ベッドに入ってから深く息を吸おうとしても、なぜか胸のあたりが突っ張って、空気が奥まで入っていかない感覚はないでしょうか。
「リラックスするために深く呼吸をしよう」と思っても、物理的に身体のパーツが硬く縮こまっていては、呼吸を深くすることはできません。
浅い呼吸の原因は、自律神経の乱れだけではなく、実は肋骨の隙間にある小さな筋肉の強張りにあります。
今回は、知っているだけで今夜から呼吸が楽になる、肋骨まわりのメカニズムと簡単なほぐし方を紐解いてみませんか。
鳥かごのように動く、肋骨の隙間のジャバラ構造
私たちの肺は、それ自体が自力で膨らんだり縮んだりする筋肉を持っていません。
肺を囲んでいる鳥かごのような肋骨の隙間を、一対 of 肋間筋(ろっかんきん)」という薄い筋肉がジャバラのように伸び縮みさせることで、初めて空気が中へと入ってきます。
しかし、日中にデスクワークやスマートフォンの画面を凝視し続けていると、前かがみの姿勢のままこのジャバラが完全に縮んだ状態で固まってしまいます。

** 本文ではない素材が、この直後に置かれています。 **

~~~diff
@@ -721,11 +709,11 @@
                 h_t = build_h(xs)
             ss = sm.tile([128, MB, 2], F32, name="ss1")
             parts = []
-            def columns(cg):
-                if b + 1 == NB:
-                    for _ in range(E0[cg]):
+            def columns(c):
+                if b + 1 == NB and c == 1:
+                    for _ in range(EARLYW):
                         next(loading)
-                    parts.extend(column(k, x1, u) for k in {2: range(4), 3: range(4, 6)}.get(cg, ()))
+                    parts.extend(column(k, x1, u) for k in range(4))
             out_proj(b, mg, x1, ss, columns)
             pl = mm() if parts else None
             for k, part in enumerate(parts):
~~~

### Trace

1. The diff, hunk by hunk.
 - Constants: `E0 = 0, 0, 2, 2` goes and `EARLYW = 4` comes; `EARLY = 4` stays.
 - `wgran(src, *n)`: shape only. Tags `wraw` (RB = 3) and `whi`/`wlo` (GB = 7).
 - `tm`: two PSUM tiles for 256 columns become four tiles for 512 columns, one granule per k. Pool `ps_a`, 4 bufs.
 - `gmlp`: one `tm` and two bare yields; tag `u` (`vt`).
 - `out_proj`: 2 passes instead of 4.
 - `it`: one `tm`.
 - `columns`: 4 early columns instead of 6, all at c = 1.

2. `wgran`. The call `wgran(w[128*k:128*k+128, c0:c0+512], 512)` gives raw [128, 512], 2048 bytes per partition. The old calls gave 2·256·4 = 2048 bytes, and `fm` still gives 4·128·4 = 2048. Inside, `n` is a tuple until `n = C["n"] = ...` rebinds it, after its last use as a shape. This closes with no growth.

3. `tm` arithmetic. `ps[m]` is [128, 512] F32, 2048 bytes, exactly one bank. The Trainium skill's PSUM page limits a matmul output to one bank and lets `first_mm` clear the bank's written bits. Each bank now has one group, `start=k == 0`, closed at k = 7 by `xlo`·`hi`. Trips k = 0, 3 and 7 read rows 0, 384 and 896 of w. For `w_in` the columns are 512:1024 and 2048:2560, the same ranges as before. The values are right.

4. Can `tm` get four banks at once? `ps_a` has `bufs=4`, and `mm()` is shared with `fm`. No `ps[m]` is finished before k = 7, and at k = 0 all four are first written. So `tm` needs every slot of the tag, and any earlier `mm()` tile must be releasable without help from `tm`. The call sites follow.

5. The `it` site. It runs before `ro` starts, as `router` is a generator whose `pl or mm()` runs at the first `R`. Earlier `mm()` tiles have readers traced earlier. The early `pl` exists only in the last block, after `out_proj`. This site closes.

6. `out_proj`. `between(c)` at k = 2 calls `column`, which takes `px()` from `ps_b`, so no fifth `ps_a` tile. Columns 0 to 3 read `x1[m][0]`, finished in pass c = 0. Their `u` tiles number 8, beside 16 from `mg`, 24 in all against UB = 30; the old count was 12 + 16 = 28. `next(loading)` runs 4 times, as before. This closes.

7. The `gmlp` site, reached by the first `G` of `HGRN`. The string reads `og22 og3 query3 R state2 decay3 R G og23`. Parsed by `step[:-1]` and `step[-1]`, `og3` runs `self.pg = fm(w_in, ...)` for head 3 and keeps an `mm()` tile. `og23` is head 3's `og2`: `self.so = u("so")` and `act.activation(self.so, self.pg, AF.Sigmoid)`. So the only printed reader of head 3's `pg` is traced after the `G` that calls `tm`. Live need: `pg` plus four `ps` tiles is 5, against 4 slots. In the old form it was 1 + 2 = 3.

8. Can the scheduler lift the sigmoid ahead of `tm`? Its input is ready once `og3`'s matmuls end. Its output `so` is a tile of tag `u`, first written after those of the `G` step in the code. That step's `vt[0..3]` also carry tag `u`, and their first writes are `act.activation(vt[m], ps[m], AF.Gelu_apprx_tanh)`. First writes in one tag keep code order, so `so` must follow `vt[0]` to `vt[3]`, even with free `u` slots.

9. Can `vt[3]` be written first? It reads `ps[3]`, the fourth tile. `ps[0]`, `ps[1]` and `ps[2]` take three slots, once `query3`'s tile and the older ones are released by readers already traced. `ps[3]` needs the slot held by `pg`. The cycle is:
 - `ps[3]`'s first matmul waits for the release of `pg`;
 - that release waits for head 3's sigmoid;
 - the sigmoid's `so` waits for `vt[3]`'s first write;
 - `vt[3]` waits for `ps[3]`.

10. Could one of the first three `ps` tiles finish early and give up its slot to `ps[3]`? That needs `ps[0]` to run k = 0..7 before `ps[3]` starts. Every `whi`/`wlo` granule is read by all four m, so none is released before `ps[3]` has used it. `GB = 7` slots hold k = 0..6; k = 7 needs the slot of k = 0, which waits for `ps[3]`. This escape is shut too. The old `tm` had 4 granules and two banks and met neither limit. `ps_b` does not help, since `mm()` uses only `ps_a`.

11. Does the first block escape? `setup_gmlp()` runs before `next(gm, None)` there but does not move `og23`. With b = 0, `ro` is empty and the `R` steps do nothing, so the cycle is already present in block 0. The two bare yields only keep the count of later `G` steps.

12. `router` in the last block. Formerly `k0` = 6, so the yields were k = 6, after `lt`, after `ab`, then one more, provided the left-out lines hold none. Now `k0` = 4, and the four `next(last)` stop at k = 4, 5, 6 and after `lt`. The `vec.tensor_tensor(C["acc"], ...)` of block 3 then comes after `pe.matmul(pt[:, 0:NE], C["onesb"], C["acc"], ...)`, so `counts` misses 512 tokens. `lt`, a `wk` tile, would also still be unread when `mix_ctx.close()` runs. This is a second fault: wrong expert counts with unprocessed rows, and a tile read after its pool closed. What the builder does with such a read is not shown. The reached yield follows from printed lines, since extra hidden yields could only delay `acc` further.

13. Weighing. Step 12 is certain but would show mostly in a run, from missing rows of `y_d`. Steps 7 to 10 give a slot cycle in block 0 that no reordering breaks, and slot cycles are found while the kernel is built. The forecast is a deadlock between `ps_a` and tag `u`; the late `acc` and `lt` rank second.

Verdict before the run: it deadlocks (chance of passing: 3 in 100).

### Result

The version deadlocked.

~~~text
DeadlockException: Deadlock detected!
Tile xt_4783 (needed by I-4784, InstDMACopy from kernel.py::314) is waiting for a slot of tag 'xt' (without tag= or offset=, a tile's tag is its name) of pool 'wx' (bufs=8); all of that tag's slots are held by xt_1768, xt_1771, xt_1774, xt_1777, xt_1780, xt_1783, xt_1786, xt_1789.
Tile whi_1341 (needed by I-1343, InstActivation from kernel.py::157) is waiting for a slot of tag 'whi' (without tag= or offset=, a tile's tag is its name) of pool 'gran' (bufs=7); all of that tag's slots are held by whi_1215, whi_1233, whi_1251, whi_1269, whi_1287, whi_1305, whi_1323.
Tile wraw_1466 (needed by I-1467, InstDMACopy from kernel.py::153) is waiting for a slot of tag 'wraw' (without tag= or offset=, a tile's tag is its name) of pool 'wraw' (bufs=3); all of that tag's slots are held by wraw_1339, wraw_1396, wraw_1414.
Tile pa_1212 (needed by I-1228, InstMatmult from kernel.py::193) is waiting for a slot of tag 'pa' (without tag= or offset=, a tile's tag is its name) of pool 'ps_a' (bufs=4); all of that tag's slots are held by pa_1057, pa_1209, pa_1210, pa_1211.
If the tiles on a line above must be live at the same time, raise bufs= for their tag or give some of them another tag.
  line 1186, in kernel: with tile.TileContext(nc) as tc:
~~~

これでは、いくら頭で「深く吸おう」と意識しても、胸の容積が物理的に広がらないため、呼吸はどんどん浅くせわしなくなっていくのです。
つかんだ両手が、左右に「3センチ離れていく」ように吸う
この固まったジャバラをほぐすために、グイグイと体をひねるような難しいストレッチは必要ありません。

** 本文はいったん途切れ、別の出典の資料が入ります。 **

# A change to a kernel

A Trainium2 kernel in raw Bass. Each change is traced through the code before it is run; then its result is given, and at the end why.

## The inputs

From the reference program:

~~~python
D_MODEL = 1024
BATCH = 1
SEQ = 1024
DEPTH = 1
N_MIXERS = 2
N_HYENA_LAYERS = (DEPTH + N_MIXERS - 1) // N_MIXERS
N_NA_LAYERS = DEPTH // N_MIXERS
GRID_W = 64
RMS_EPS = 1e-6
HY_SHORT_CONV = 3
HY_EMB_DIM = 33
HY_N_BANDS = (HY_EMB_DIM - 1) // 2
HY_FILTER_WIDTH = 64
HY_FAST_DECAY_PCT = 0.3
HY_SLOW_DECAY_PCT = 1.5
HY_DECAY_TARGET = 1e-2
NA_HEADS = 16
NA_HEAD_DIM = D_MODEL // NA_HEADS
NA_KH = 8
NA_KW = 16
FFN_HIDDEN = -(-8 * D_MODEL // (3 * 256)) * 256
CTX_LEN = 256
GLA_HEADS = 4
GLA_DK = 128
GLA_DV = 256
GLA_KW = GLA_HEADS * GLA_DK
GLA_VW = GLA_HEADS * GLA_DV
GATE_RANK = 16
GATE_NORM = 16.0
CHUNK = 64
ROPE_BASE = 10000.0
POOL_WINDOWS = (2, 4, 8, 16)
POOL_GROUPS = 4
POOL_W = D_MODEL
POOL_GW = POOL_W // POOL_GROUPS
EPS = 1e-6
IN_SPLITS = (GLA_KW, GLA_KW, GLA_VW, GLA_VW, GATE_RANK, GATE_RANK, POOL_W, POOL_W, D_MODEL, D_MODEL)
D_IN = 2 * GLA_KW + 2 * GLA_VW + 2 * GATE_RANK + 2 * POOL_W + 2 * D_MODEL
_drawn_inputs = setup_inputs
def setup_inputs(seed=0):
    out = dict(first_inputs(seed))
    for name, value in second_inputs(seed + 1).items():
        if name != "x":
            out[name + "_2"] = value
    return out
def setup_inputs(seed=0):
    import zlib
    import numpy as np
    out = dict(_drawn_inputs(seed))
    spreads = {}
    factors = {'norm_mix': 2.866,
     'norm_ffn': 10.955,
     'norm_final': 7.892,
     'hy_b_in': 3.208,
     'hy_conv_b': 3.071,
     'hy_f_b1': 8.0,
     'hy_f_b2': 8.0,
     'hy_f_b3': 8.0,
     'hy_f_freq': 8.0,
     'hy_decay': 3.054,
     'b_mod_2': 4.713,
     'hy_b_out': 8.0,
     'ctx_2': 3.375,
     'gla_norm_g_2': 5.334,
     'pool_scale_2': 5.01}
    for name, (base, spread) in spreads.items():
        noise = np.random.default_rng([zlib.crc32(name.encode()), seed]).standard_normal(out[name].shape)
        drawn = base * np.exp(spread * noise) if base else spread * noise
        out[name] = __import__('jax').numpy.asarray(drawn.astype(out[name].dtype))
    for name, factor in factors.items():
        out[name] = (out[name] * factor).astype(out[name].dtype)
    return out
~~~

まず、ベッドの上でリラックスした状態で、両方の脇腹を、親指が後ろ、残りの4本の指が前になるようにガシッと横から挟み込みます。
ここからが一番大切な動きです。
挟んだ手のひらで、左右の肋骨をギュッと内側に少し押し潰すように圧をかけたまま、鼻から息を吸い込んでみてください。
このとき、お腹を膨らませるのではなく、押し潰された肋骨が空気の力で内側から押し返され、挟んでいた右の手のひらと左の手のひらが、左右真横にすうっと「3センチずつ離れていく」ように動けば大正解です。
外から引っ張るのではなく、内側からの空気の圧力で、縮んだ隙間を1ミリずつ押し広げていくリアルな手応えが掴めるはずです。
吐く息を4秒長くするだけで、胸が勝手に緩んでいく
肋骨を内側から広げたら、今度は吸った時間の倍くらいの長さをかけて、口から細く長く息を吐き出していきます。
目安としては、4秒かけて吸ったら、8秒かけてゆっくりと吐ききっていくイメージです。
左右に広がっていた両方の手のひらが、息が抜けるのと同時に、また元の位置へとゆっくり近づいていくのを手のひらで感じてください。
人間の身体は、息を最後までしっかりと吐ききったときに、肋骨が一番小さく閉じて、まわりの筋肉がふっと弛緩するように設計されています。
この「吸って広げ、吐いて緩める」という動きを、胸の横側に手を当てたまま3回から5回、約1分間繰り返すだけです。
たったこれだけの作業で、硬く固まっていた胸の鳥かごが柔軟性を取り戻し、驚くほど滑らかに動き始めます。
今夜は胸のジャバラを伸ばしてみませんか
日中の緊張や長時間の同じ姿勢によって、私たちの身体は思った以上に外側からしめつけられた状態になっています。
夜、眠りにつく前の時間は、そんな縮こまった身体のパーツを、1つずつ本来の遊びがある状態へと戻してあげる時間です。
時計の数字を気にするのをやめて、ただ1分間だけ、自分の肋骨が水風船のように大らかに膨らみ、しぼんでいく動きに意識のピントを合わせてみる。
胸のジャバラが柔らかく広がるスペースが生まれたとき、吸い込まれた空気はお腹の底までフラットに届くようになります。
内側の空気の通り道がすうっと整っていく心地よさのなかで、高ぶっていた頭の中は静かに凪いでいき、穏やかな休息の時間へと自然に引き込まれていくのではないでしょうか。